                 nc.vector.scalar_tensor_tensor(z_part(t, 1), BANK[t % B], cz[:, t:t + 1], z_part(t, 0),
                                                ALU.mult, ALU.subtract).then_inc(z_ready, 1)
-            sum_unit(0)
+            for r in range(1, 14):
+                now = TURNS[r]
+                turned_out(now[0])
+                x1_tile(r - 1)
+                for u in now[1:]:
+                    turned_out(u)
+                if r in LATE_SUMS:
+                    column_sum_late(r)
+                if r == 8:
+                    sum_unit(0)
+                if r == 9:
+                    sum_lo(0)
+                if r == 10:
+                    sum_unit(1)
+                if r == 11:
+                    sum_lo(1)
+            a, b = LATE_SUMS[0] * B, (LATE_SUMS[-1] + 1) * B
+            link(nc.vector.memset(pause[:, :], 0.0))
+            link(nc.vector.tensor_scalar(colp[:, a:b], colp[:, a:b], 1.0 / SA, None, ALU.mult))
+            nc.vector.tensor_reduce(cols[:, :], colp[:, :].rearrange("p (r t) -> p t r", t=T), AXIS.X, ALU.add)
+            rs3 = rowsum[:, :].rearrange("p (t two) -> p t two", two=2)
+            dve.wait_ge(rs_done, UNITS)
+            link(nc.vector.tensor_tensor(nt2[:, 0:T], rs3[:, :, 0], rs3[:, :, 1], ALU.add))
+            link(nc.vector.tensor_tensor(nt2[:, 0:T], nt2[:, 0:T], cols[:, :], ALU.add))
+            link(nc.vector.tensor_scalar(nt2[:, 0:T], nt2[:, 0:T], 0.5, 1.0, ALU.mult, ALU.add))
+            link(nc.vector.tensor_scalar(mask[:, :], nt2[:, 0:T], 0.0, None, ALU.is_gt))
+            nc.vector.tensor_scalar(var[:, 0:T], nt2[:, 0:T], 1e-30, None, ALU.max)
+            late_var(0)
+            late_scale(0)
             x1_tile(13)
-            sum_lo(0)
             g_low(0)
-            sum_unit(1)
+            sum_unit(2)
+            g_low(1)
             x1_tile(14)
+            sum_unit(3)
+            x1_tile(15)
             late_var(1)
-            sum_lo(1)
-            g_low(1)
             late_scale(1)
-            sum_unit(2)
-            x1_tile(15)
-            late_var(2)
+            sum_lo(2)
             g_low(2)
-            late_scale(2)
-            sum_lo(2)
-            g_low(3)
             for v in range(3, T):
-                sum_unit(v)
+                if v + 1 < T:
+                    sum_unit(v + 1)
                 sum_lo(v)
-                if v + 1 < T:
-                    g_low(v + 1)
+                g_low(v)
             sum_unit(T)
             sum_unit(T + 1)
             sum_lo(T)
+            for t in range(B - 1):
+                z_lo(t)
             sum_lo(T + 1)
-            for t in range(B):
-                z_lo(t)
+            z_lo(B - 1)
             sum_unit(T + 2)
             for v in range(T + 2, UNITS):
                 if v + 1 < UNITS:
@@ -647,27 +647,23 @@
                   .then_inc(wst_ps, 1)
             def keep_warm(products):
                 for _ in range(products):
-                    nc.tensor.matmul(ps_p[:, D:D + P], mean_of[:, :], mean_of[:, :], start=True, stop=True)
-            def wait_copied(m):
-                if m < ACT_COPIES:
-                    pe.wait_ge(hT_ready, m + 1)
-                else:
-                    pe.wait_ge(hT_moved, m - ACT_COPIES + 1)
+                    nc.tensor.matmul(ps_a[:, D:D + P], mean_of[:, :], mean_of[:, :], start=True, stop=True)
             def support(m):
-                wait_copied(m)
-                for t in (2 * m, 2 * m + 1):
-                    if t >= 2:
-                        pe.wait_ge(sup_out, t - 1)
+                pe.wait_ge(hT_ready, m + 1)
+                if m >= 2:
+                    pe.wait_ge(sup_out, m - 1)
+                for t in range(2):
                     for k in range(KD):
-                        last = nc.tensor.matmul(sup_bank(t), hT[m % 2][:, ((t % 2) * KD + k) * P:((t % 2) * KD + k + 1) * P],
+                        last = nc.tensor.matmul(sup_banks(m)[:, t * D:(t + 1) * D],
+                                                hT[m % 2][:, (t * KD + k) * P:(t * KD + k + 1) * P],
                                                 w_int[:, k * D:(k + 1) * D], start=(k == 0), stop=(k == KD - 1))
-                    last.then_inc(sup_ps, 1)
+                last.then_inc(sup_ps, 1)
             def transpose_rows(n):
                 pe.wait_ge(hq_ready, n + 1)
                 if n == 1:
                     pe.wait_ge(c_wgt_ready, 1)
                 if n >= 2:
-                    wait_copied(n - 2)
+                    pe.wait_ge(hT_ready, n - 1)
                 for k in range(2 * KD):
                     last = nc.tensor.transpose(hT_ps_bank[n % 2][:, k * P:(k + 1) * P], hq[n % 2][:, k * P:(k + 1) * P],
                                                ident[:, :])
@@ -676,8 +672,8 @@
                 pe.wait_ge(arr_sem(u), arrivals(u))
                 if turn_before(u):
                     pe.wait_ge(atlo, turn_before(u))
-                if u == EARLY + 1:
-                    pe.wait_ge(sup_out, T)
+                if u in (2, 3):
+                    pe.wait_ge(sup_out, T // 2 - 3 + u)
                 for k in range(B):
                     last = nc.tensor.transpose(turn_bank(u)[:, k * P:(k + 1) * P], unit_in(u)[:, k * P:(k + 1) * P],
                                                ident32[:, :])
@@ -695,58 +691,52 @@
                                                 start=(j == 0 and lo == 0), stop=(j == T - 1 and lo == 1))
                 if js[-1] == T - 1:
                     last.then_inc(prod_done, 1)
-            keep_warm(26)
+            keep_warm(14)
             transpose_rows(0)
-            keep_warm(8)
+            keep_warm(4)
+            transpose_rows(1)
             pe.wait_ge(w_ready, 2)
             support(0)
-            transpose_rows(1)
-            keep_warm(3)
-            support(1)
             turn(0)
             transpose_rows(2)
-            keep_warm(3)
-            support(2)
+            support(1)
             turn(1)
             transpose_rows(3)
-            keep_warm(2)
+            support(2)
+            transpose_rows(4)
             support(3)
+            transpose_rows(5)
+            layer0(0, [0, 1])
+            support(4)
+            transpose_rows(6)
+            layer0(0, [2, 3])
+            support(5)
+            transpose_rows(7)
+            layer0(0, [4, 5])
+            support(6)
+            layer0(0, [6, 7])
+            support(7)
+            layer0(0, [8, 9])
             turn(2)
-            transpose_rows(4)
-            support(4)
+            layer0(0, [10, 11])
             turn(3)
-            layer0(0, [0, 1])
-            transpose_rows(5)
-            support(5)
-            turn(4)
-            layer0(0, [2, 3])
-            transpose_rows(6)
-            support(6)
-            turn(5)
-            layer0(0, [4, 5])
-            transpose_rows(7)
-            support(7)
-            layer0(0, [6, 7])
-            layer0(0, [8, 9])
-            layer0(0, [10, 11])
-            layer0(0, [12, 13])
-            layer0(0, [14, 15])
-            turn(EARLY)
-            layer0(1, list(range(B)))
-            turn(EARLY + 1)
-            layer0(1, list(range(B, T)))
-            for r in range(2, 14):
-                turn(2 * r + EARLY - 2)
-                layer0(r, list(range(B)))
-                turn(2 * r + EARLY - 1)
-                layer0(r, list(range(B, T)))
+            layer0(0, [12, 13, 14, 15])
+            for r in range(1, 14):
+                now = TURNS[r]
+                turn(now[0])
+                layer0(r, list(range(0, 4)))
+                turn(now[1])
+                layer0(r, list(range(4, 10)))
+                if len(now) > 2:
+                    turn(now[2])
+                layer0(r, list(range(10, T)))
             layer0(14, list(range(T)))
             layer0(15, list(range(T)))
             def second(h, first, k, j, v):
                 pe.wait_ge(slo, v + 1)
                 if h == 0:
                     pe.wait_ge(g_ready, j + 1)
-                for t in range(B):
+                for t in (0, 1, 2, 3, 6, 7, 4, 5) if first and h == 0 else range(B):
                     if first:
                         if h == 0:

◆ Problem statement
Each line above with the string "stop" in it should be located and copied.

◆ Answer to this problem
-                    nc.tensor.matmul(ps_p[:, D:D + P], mean_of[:, :], mean_of[:, :], start=True, stop=True)
+                    nc.tensor.matmul(ps_a[:, D:D + P], mean_of[:, :], mean_of[:, :], start=True, stop=True)
                                                 w_int[:, k * D:(k + 1) * D], start=(k == 0), stop=(k == KD - 1))
                                                 start=(j == 0 and lo == 0), stop=(j == T - 1 and lo == 1))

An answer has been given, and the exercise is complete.